Hello. I think your approach with using gsub is not the best possible
here. It's better to simply find the matching part using match and
substitute it for the whole string, like this:
place1 = string1.match(/(\d+)th\b/)[1]
The \b ensures that the next character after 'th' is not a word
character (\b is word boundary), and [1] at the end is extracting the
first bracketed group. It also makes it possible to skip the .* at both
ends, which is a bit ugly.
Apart from that, a useful piece of knowledge about regexps:
/.*?(\d+)th.*/ will match what you want, because the first .*? will be
reluctant to eat up more characters, so it will pass to \d+ as many
digits as it can.
Hello. I think your approach with using gsub is not the best possible
here.
Agree.
It's better to simply find the matching part using match and
substitute it for the whole string, like this:
place1 = string1.match(/(\d+)th\b/)[1]
For extraction there is a simpler solution
irb(main):002:0> "He is the 20th."[/(\d+)th\b/, 1]
=> "20"
irb(main):003:0> "25th"[/(\d+)th\b/, 1]
=> "25"
The \b ensures that the next character after 'th' is not a word
character (\b is word boundary), and [1] at the end is extracting the
first bracketed group. It also makes it possible to skip the .* at both
ends, which is a bit ugly.
Right.
Apart from that, a useful piece of knowledge about regexps:
/.*?(\d+)th.*/ will match what you want, because the first .*? will be
reluctant to eat up more characters, so it will pass to \d+ as many
digits as it can.
But reluctant is slow (see my benchmark from a few days ago).
Cheer
robert
···
2008/9/26 Thomas B. <tpreal@gmail.com>:
--
use.inject do |as, often| as.you_can - without end
It's better to simply find the matching part using match and
substitute it for the whole string, like this:
place1 = string1.match(/(\d+)th\b/)[1]
For extraction there is a simpler solution
irb(main):002:0> "He is the 20th."[/(\d+)th\b/, 1]
=> "20"
irb(main):003:0> "25th"[/(\d+)th\b/, 1]
=> "25"
Yes, I forgot about this one. +1
Apart from that, a useful piece of knowledge about regexps:
/.*?(\d+)th.*/ will match what you want, because the first .*? will be
reluctant to eat up more characters, so it will pass to \d+ as many
digits as it can.
But reluctant is slow (see my benchmark from a few days ago).
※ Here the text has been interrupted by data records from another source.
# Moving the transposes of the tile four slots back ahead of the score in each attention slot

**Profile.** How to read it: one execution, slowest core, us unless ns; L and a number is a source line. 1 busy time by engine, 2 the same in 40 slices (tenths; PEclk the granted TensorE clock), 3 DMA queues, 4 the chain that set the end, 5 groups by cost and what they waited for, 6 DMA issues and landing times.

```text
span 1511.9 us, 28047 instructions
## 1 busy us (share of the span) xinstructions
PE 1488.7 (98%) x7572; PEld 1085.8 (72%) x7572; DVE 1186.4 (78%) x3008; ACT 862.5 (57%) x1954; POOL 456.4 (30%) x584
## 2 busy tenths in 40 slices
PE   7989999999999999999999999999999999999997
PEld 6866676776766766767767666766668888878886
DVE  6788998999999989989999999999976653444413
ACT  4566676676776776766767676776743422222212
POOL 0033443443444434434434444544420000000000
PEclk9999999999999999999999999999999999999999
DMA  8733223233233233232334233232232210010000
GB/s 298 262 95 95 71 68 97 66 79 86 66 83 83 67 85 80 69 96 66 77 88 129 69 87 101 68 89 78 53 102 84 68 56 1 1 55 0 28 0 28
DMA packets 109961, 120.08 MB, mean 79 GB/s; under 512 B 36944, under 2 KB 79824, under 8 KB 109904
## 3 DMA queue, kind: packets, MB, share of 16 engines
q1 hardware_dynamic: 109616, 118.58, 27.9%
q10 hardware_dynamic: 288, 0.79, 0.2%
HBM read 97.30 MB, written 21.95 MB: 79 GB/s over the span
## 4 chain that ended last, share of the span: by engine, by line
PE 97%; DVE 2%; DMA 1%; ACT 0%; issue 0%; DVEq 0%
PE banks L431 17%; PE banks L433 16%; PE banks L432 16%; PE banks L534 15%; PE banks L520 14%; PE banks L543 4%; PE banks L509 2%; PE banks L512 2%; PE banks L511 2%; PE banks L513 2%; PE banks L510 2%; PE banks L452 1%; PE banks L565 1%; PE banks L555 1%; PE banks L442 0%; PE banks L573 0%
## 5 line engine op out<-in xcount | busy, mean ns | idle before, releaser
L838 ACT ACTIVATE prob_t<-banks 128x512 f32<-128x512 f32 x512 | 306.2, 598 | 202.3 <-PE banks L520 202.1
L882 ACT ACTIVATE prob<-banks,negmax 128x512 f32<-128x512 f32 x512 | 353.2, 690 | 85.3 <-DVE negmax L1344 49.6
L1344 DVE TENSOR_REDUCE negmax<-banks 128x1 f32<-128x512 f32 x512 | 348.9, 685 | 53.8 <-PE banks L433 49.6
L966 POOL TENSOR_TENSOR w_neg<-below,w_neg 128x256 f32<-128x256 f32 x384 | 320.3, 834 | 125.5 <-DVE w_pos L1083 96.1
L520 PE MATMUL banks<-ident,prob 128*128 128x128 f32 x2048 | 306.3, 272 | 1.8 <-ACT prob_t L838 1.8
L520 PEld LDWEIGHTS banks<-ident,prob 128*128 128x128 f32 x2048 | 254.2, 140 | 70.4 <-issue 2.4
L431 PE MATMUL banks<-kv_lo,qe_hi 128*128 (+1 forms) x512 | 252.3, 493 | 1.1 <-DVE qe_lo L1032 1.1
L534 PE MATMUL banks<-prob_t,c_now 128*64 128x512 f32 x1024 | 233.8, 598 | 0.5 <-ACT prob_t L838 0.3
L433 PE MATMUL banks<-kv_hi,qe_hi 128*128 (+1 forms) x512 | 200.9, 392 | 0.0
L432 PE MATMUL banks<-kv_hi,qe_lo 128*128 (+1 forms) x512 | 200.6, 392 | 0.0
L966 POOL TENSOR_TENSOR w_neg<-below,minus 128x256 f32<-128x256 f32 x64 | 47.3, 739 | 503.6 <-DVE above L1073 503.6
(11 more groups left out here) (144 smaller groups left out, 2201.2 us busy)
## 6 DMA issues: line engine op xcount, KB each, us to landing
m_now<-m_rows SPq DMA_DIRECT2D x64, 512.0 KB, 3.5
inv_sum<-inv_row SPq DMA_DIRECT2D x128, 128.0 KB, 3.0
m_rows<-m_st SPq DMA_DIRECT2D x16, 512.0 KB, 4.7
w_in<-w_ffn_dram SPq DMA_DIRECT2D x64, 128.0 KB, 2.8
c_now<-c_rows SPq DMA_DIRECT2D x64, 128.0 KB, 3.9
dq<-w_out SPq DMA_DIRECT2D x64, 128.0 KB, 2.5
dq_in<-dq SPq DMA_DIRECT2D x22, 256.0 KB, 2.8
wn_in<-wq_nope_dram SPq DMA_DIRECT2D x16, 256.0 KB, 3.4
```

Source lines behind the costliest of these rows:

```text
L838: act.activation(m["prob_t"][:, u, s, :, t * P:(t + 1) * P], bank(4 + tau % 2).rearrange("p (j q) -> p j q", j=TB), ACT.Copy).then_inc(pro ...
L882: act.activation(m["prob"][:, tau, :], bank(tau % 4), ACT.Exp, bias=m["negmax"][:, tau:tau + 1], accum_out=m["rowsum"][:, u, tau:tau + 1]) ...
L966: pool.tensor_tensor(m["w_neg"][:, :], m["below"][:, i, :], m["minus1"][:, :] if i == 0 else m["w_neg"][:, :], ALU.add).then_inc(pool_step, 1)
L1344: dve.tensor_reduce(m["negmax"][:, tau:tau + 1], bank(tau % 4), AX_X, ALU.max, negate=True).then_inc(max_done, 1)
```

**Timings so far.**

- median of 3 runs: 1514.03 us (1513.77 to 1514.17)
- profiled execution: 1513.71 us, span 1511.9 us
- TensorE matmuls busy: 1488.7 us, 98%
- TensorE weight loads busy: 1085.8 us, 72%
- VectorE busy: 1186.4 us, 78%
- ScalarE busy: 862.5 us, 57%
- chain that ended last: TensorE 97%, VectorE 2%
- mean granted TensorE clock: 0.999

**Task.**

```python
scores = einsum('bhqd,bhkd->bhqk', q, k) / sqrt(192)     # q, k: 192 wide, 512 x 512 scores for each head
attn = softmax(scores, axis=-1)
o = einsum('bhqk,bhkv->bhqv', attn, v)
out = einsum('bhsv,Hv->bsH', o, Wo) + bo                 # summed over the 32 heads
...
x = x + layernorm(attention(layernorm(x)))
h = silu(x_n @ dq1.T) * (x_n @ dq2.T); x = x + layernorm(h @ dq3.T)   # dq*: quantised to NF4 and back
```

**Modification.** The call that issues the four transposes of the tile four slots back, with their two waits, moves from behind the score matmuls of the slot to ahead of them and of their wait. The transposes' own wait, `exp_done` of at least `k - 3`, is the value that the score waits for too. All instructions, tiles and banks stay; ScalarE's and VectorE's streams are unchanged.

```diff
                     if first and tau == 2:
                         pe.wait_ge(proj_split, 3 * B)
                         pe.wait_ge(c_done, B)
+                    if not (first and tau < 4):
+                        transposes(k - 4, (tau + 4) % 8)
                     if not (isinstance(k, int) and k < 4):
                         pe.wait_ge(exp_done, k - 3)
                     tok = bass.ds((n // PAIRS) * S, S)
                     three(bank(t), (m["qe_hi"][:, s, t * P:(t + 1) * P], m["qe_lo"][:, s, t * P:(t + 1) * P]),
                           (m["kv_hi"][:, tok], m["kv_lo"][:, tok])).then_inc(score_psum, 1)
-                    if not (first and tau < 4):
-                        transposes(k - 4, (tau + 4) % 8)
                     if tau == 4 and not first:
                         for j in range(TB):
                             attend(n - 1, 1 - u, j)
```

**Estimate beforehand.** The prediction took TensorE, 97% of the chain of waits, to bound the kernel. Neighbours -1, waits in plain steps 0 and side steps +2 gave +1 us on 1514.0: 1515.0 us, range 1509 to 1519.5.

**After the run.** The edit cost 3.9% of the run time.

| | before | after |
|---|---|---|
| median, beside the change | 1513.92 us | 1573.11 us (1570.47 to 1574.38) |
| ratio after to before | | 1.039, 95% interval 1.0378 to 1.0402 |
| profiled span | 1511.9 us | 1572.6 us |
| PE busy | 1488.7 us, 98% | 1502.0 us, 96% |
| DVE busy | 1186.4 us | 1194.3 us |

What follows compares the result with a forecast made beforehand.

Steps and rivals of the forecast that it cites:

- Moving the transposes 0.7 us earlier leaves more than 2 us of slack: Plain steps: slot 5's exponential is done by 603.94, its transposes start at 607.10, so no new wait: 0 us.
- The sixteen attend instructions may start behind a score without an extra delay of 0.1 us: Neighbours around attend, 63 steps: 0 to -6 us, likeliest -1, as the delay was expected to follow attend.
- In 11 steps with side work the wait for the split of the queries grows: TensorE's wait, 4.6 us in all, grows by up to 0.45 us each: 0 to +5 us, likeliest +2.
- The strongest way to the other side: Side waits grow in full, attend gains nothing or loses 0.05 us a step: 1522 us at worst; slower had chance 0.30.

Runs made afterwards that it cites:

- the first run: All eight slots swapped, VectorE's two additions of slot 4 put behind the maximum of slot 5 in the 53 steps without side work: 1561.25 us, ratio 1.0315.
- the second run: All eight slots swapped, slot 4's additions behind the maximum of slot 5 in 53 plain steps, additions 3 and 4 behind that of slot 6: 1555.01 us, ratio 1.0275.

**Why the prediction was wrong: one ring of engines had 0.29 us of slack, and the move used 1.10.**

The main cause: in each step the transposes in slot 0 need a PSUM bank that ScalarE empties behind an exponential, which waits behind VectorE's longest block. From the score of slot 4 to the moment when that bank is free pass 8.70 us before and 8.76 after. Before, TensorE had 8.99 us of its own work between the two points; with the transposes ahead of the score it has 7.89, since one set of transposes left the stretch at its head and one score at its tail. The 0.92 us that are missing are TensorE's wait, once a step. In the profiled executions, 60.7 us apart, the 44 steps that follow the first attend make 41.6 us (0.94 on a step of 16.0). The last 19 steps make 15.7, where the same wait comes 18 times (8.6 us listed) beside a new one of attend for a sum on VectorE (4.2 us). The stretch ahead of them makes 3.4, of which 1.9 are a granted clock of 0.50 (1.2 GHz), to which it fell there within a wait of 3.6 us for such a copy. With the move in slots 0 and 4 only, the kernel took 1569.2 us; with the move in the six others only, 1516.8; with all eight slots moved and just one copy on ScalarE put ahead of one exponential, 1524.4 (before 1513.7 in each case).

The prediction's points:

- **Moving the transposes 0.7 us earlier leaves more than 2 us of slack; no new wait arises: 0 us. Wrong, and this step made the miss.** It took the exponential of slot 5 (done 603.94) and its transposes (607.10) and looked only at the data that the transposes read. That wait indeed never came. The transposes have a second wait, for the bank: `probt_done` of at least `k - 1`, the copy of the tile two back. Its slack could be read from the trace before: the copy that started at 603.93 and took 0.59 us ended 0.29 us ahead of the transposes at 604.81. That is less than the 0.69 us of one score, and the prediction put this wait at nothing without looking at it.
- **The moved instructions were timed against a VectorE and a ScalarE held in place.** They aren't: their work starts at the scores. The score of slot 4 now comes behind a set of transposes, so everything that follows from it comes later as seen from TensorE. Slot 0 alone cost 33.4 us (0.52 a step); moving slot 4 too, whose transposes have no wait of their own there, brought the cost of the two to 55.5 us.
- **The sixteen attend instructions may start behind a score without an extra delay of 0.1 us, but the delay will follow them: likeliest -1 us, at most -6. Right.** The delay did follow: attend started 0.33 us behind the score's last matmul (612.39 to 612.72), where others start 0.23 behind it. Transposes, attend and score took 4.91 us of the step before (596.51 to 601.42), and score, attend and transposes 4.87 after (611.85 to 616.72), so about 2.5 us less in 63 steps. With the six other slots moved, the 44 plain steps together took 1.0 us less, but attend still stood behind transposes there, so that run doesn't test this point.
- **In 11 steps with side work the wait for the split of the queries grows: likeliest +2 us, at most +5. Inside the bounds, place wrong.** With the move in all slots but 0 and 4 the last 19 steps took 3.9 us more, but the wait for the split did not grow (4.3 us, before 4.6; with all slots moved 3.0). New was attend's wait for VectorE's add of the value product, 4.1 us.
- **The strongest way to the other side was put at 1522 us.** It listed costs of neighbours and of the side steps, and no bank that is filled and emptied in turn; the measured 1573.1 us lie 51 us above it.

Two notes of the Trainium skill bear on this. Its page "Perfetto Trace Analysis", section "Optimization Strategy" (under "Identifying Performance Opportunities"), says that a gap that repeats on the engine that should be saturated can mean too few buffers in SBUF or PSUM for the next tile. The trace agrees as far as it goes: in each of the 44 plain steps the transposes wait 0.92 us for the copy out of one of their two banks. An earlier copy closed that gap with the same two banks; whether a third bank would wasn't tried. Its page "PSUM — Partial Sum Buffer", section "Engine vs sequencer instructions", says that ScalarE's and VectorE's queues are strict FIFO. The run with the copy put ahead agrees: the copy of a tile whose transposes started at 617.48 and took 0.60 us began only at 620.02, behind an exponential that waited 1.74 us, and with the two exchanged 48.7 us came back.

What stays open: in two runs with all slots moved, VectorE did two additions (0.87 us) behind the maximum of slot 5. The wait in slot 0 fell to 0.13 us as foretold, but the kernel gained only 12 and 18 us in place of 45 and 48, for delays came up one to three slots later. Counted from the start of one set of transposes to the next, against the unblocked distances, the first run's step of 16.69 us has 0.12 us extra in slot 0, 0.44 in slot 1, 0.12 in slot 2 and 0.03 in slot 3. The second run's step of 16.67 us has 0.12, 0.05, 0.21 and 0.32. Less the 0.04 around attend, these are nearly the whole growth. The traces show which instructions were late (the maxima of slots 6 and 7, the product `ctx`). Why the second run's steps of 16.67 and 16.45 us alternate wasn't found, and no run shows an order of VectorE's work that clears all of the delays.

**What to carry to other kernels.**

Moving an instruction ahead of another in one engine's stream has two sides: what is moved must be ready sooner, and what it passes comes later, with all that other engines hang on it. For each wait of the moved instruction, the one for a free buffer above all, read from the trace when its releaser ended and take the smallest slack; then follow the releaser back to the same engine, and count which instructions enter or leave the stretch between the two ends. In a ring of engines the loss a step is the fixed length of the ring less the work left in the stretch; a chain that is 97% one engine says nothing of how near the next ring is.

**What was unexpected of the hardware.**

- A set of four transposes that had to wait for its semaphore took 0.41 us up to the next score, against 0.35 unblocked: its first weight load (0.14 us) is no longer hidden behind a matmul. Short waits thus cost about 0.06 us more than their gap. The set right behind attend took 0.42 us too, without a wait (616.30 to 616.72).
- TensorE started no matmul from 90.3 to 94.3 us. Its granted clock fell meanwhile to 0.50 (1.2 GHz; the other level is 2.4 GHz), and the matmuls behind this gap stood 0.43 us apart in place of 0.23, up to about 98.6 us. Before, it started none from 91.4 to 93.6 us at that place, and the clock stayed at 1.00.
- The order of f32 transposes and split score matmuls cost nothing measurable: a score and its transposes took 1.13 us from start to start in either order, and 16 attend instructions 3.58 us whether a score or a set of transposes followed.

OK. I guess reluctant is slow especially when the string that it has to
cover is long. And I agree that it's not a very good idea to use
reluctant regexps in time-critical applications, and the first solution
is much better here. I mentioned them just to let the original poster
gain some knowledge. I use reluctant patterns when not in hurry, because
they make things much easier sometimes.